Relire écrire
vendredi 13 septembre 2024
6 août 2024
Pas beaucoup de temps, mais quand je peux, je prends quelques pages, 1942, je relis, corrige, trouve des coquilles. J’essaie de huiler certains passages, entre le passé et l’ici et maintenant, comment aller et venir que ça soit fluide, que ça ne sorte pas du texte. Il faut peut-être essayer autre chose, au contraire, car je n’y arrive pas, au début surtout, je crois qu’il faut bien sortir la tête de l’eau fictionnelle décrivant des réalités, bien se reprendre au réel d’ici pour repartir dans le réel d’avant qui est raconté avec des outils de narration, de fiction. Donc, mettre des balises, avertir, plutôt couper l’élan, au contraire, comme véritable éthique de ce texte, et quand ensuite il y aura de la fluidité, ce sera en toute connaissance de cause si le lecteur, la lectrice veut se perdre en oubliant la réalité, j’aurais prévenu. Quelque chose comme ça, comme des avertissements qui s’évanouissent.
Paul Veyne :
L’histoire est une cité que l’on visite pour le seul plaisir de voir les affaires humaines dans leur diversité et leur naturel, sans chercher quelque autre intérêt ou quelque beauté […] on ne visite de cette cité que ce qui est encore visible, les traces qui en subsistent.
Le mot « plaisir », ici, n’a pas tout à fait sa place, il y a des affaires humaines qu’on préférerait ne pas voir. Il y a l’excitation des recherches, la satisfaction d’établir un fait, d’écrire un paragraphe, un chapitre. Mais je me suis rendu compte qu’écrire cette histoire, ces histoires, était terrible, ce n’était pas des histoires, c’était vrai, et tragique. Mon corps, au cours de l’écriture, a encaissé et a réagi, je ne m’y attendais pas ; à tomber malade et que ce soit en lien avec le texte, avec ce que je devais écrire, ce qui leur était arrivé, dans leur chair à elles et eux.
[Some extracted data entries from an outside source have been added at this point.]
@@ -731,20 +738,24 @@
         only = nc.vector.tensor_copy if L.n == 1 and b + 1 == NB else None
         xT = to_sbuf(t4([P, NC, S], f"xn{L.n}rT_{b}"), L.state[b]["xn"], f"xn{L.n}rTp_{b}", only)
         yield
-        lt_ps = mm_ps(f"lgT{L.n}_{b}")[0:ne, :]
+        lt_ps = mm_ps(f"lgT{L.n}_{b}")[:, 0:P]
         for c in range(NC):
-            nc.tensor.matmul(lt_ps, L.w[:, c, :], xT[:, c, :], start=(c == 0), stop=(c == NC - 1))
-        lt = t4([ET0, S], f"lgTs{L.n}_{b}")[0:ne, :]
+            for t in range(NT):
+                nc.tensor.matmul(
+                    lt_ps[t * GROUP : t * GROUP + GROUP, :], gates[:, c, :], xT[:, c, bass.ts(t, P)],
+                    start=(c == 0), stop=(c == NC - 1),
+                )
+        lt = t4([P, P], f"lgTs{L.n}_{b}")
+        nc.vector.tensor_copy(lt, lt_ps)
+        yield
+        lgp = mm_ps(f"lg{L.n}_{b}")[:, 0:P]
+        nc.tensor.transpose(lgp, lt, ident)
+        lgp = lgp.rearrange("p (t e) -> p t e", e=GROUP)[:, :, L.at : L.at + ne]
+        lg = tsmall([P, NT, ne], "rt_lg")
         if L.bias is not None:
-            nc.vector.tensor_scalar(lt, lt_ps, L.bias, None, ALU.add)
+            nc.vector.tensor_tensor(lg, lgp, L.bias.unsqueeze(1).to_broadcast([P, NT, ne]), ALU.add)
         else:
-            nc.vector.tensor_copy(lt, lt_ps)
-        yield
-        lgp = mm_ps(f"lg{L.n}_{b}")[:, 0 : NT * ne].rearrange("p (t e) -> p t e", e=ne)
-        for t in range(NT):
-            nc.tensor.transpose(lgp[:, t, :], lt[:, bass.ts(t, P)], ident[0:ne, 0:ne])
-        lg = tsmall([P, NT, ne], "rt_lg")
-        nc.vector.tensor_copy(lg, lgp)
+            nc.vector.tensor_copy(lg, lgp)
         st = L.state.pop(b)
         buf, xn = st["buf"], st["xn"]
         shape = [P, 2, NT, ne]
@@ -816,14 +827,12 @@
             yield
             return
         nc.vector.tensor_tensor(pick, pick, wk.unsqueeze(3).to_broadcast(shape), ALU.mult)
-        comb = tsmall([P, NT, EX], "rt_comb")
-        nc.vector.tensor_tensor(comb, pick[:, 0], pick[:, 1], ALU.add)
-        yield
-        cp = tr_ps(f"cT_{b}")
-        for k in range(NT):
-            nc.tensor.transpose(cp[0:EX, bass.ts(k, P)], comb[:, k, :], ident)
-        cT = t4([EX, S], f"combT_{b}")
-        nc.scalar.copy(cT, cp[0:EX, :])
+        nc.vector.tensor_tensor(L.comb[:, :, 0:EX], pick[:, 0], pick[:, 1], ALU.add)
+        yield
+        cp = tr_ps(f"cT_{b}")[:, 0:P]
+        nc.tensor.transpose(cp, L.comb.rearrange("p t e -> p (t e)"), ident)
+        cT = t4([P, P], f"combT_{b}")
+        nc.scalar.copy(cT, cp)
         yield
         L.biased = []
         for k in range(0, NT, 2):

Parce que j’écrivais sur des morts, leurs fantômes venaient se rappeler à moi, qu’ils avaient été vivants et que je ferais bien de prendre garde à ce que j’écrivais. Des vies, pas des histoires. C’est aussi ça, cette nécessité de m’inviter entre ces fragments d’histoire-fiction, rappeler qu’on écrit quelque chose ici, on ne le vit pas, on ne le “visite” pas.
Je publie ça quand, sur la page d’accueil de mon site, s’affiche deux textes anciens, dont l’un de 2021, où je me demande naïvement, relisant les six premiers chapitres : "Mais si l’argent du CNL ne tombe pas ? Comment écrire ?".
*
Je suis un bateau suisse réglé comme une horreur, j’arrive jusqu’à la trace, arrache ce qui respire.